Ayant interrogé les diplomates israéliens alors en poste à Paris, Samy Cohen insiste sur le piège que constitue peut-être le fait de n’avoir vu que cet aspect de la coopération, au détriment d’autres, comme la coopération culturelle. Néanmoins, dans une analyse passionnante de la conférence de 1967, Samy Cohen insiste sur le fait que la célèbre formule de « Peuple d’élite, sûr de lui et dominateur » ne doit pas occulter d’autres aspects du propos gaullien, critiques à l’égard d’un projet sioniste pourtant soutenu de longue date, et qui ne seront pour autant pas suivis d’effet : en effet, il est difficile de distinguer véritablement un réel « basculement » de la France vers les pays arabes après cette conférence et avant le départ du pouvoir du Général.

Cette évolution est bien évidemment perçue par les Français juifs, mais qu’il ne s’agit pas du seul prisme qui définit leur relation à de Gaulle d’abord ancrée dans l’héritage de la Guerre et de la « révolte de la conscience française » qu’a portée le Général contre la barbarie nazie. L’indépendance de l’Algérie et l’arrivée en métropole de dizaine de milliers de juifs algériens, souvent amers à l’égard du Général, modèle également cette histoire, comme le rappelle Denis Charbit. Enfin, la déclaration de 1967 est vivement ressentie à court terme : elle provoque l’écriture de l’ouvrage célèbre de Raymond Aron, et chez certains intellectuels un approfondissement du lien de solidarité avec Israël manifesté en juin 1967. Mais c’est méconnaitre le souci de De Gaulle de dissiper tout malentendu lors de son entretien avec le Grand Rabbin Jacob Kaplan le 2 janvier 1968, qui apaise les débats sans pour autant les clore. René Cassin considère par exemple le débat clos et ne le mentionne pas dans ses mémoires, quand d’autres, comme André Neher, dont l’exemple est développé par Perrine Simon-Nahum en sont durablement marqués. Bref, il n’existe pas, là encore, de chemin simple pour comprendre cette histoire.

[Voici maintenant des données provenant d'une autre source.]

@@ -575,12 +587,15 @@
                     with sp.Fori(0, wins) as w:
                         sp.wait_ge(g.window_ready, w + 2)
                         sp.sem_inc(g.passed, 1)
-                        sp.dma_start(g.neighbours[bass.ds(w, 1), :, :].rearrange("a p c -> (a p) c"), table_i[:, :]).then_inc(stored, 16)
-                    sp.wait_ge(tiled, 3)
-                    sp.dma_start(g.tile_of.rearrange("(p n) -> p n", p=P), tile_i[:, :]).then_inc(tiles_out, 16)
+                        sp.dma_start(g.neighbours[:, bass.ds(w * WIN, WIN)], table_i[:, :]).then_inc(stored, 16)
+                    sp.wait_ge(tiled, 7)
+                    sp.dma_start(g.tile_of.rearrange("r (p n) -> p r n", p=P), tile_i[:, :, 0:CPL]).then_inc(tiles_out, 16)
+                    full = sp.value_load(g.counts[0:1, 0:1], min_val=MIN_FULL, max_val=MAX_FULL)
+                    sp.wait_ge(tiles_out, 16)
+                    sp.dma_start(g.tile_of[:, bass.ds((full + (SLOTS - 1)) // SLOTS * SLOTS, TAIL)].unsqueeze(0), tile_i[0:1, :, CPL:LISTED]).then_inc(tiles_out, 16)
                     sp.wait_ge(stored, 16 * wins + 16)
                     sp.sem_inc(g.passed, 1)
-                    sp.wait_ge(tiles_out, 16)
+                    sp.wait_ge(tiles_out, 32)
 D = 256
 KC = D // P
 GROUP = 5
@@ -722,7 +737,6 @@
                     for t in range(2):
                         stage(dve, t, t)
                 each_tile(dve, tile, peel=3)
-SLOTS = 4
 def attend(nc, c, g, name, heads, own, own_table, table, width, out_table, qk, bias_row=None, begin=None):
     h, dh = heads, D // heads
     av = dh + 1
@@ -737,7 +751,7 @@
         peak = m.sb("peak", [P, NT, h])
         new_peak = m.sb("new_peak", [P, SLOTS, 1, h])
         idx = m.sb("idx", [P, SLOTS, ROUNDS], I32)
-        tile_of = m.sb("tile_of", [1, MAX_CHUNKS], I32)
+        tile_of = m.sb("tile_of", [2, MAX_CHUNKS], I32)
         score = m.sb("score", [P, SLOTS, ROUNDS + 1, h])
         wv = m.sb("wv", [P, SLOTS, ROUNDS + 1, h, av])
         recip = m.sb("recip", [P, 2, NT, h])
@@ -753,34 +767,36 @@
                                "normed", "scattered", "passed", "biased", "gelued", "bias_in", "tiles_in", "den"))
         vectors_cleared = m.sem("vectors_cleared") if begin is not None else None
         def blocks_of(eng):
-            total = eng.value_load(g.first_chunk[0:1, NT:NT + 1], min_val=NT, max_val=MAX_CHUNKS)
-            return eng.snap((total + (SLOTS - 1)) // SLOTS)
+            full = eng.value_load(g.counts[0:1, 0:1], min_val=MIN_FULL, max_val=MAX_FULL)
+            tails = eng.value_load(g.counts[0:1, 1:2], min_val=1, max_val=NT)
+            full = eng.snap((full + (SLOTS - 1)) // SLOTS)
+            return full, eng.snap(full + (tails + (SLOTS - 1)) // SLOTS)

Le dialogue passionnant entre Denis Charbit et Perrine Simon-Nahum, ponctué de nombreuses interventions, dont celles de M. Haïm Korsia, Grand Rabbin de France et de M. François Heilbronn, Vice-Président du Mémorial pour la Shoah tracent des pistes pour prolonger et partager nos réflexions, ce qui nécessitera notamment un retour aux archives pour préparer le futur colloque.